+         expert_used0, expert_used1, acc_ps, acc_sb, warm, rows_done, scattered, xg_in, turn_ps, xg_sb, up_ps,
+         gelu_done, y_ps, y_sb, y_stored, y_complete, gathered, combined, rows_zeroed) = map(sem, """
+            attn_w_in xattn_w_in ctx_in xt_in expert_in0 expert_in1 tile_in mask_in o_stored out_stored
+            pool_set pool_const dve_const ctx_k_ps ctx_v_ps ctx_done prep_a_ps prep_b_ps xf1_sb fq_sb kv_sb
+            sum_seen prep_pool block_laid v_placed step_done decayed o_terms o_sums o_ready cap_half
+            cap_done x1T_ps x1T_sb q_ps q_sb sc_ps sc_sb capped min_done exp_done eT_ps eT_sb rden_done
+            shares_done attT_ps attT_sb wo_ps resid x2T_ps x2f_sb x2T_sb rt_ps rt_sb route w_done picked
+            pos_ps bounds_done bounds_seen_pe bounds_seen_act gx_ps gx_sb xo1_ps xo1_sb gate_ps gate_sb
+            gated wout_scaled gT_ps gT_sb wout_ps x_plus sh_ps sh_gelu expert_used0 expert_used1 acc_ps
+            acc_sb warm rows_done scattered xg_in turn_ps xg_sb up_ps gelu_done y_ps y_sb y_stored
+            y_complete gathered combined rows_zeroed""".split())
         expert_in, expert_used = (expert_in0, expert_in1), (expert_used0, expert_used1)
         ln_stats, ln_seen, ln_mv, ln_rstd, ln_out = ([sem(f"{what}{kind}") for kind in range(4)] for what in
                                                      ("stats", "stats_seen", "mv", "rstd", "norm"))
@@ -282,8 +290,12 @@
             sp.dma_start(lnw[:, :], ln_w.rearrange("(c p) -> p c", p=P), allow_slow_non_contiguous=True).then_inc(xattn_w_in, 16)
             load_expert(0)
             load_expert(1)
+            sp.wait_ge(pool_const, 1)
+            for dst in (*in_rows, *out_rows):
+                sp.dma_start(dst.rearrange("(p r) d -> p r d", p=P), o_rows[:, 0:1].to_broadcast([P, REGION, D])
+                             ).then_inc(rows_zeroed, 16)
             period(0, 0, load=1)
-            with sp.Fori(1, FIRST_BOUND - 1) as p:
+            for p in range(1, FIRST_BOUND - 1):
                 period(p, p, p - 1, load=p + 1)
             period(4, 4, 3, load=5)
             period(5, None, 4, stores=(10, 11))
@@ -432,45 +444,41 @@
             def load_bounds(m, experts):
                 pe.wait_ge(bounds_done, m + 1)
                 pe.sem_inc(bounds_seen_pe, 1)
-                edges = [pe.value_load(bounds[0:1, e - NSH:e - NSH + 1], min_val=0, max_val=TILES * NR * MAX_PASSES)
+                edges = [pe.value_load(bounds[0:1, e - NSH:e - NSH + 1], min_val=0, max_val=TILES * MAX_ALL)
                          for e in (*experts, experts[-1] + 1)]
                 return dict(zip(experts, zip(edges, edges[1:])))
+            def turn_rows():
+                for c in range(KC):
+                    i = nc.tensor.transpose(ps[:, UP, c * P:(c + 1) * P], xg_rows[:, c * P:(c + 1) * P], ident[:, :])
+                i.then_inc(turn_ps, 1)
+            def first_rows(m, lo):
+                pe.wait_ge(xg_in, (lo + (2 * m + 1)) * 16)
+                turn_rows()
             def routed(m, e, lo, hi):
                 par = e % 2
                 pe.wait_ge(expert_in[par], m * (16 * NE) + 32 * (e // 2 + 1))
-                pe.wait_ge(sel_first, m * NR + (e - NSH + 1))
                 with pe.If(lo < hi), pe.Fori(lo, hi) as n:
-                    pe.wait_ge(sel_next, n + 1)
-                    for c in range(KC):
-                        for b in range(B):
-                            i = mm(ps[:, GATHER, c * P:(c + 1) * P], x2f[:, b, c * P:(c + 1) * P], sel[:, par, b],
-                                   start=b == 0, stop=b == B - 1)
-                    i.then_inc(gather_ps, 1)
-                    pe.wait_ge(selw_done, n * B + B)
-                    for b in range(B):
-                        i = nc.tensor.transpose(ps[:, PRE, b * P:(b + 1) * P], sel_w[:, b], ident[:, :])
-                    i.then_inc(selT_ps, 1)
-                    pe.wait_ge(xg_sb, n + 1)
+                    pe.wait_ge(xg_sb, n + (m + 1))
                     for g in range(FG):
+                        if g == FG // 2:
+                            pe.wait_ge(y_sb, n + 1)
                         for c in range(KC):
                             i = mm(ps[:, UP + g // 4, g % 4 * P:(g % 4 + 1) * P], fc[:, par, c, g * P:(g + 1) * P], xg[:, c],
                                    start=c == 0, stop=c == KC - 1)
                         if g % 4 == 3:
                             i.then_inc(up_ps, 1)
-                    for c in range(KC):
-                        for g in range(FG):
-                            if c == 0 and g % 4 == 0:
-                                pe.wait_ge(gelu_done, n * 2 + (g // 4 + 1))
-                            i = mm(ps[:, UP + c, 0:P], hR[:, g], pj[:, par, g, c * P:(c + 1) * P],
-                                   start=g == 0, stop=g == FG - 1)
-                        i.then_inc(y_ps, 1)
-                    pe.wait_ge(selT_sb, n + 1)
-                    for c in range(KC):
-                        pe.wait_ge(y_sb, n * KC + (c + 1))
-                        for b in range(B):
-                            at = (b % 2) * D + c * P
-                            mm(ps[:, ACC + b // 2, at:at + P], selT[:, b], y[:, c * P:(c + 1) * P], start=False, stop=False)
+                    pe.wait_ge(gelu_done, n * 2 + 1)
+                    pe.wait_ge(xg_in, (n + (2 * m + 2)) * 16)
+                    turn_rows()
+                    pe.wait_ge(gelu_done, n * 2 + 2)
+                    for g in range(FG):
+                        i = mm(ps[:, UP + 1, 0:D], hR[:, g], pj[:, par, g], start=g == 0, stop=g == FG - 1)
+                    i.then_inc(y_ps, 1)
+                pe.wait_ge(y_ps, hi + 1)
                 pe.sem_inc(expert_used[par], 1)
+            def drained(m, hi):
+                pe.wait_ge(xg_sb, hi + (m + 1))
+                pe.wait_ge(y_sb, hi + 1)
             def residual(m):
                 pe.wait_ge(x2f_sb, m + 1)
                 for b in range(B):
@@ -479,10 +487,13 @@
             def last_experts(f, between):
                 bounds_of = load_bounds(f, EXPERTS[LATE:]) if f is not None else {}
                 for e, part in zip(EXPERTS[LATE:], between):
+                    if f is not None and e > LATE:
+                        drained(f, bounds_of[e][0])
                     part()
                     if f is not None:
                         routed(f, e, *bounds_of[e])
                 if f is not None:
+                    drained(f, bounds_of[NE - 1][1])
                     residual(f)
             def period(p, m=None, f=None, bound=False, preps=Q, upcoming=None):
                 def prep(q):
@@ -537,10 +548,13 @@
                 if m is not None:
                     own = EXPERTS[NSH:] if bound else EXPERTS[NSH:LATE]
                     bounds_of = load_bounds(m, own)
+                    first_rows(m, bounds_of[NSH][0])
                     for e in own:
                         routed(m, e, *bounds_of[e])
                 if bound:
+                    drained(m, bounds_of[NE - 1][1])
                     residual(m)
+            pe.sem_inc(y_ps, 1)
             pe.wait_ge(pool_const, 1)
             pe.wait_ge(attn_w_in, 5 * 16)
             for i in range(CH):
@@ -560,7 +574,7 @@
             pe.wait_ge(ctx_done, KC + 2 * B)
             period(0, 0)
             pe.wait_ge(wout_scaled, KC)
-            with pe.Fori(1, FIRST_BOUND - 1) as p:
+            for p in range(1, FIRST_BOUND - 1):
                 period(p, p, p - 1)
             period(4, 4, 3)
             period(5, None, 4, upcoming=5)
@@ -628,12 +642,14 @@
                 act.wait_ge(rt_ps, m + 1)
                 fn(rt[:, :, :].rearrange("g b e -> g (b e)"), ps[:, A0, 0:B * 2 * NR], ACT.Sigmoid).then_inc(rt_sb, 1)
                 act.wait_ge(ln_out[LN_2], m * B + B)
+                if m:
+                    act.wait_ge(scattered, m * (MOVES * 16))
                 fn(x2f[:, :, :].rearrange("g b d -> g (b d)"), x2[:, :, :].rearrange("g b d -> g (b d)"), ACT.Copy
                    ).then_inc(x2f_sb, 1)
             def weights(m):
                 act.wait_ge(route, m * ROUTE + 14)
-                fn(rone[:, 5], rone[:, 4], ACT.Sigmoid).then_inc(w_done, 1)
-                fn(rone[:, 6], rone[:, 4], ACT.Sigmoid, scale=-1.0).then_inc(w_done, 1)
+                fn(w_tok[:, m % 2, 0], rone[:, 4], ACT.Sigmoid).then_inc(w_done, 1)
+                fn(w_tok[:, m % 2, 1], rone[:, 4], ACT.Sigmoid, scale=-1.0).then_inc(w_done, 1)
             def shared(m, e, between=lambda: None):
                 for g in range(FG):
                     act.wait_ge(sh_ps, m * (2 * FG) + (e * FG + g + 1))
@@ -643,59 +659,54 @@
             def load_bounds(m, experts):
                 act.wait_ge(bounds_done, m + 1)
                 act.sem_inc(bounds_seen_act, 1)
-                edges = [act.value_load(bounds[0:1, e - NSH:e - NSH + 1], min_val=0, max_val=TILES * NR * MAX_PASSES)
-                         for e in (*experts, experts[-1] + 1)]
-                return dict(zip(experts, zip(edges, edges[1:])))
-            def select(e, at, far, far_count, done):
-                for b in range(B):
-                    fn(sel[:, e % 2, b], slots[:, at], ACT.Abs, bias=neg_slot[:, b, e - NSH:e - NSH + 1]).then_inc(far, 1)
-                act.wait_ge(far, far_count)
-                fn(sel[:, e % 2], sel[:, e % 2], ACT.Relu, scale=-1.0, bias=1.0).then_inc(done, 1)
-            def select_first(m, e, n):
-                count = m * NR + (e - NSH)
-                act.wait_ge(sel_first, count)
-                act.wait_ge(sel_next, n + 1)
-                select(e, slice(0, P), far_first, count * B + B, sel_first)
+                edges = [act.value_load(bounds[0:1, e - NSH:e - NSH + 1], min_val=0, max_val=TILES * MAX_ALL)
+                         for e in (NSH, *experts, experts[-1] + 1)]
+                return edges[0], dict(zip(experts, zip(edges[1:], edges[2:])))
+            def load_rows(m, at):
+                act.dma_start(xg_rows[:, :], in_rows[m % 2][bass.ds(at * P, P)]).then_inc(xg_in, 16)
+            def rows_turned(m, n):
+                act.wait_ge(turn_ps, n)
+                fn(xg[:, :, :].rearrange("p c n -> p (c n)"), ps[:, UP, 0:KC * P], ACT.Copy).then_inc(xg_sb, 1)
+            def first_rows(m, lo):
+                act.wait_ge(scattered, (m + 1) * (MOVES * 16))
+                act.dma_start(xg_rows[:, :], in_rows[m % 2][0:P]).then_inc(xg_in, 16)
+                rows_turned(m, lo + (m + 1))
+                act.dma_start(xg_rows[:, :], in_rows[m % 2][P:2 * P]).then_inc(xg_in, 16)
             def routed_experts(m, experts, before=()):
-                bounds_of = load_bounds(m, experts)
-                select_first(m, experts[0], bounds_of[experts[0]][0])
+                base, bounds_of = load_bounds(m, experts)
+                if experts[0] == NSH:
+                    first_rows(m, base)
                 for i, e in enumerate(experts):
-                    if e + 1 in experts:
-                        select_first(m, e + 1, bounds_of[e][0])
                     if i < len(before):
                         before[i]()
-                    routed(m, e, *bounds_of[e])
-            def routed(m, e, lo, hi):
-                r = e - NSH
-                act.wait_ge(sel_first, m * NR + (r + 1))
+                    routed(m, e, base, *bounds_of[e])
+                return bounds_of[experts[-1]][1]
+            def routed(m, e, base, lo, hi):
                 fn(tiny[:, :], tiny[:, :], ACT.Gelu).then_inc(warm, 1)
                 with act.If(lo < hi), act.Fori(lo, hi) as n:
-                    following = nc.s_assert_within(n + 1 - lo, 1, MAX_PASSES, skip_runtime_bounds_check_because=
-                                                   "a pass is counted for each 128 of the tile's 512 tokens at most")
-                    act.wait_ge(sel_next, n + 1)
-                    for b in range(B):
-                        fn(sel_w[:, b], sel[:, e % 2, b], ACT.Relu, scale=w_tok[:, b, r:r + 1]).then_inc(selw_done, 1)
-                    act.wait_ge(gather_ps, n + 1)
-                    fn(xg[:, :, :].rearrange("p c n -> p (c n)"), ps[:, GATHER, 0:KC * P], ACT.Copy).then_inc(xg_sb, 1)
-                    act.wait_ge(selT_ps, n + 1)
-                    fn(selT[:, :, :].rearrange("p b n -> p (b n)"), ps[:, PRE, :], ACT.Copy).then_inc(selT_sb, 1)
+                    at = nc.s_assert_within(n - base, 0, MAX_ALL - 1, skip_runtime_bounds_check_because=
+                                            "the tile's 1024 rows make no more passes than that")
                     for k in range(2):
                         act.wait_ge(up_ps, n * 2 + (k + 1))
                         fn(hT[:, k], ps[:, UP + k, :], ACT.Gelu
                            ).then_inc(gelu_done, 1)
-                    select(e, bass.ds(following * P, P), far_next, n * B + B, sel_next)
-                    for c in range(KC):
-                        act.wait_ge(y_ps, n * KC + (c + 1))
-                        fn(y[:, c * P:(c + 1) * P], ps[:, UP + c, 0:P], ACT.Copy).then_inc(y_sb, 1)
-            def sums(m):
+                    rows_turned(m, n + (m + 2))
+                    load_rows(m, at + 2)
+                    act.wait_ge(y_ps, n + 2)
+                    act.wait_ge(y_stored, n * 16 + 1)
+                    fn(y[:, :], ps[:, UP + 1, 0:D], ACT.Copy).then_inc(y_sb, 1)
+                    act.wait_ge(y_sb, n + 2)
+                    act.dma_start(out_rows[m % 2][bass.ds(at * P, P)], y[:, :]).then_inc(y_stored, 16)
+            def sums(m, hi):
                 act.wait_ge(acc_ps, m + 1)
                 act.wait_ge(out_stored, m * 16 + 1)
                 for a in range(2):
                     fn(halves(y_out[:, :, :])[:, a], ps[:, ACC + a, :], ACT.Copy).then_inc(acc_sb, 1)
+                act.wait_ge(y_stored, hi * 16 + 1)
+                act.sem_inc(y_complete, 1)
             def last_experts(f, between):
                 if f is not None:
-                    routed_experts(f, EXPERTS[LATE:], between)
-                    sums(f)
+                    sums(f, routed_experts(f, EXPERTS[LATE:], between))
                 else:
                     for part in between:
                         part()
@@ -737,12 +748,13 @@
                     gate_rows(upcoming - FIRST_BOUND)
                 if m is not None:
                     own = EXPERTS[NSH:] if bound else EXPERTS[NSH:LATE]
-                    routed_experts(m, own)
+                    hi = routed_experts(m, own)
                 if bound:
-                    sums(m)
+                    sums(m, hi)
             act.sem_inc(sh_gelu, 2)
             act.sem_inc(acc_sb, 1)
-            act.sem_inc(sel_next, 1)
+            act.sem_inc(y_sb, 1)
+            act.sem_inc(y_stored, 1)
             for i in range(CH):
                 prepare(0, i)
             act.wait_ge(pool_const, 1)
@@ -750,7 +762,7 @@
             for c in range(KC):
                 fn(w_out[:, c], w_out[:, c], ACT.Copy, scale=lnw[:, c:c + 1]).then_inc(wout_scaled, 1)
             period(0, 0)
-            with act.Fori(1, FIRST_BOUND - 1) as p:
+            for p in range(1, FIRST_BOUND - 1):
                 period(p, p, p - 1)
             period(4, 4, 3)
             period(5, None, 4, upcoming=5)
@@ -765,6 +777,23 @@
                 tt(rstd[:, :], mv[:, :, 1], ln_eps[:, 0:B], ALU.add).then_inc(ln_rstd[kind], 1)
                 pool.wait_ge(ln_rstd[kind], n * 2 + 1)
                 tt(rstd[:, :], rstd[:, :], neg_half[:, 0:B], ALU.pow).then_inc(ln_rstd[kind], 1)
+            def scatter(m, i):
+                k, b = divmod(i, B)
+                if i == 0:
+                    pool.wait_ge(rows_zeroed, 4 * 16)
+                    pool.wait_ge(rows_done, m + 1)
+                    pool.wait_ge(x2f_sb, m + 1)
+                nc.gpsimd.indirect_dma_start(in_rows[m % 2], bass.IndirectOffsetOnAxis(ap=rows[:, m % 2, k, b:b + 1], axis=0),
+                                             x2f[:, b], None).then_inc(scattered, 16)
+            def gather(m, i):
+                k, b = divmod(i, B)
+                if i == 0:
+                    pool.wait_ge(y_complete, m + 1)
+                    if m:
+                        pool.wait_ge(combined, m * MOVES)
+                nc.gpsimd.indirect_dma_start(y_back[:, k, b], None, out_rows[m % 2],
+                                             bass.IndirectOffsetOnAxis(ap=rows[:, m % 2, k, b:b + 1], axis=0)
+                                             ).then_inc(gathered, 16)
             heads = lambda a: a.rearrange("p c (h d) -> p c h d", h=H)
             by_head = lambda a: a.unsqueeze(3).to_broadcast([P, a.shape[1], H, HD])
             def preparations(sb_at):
________
Description of the task => Copy out all lines of the listing where the word "ident" appears.

Solution to this problem =>
+                    i = nc.tensor.transpose(ps[:, UP, c * P:(c + 1) * P], xg_rows[:, c * P:(c + 1) * P], ident[:, :])
-                        i = nc.tensor.transpose(ps[:, PRE, b * P:(b + 1) * P], sel_w[:, b], ident[:, :])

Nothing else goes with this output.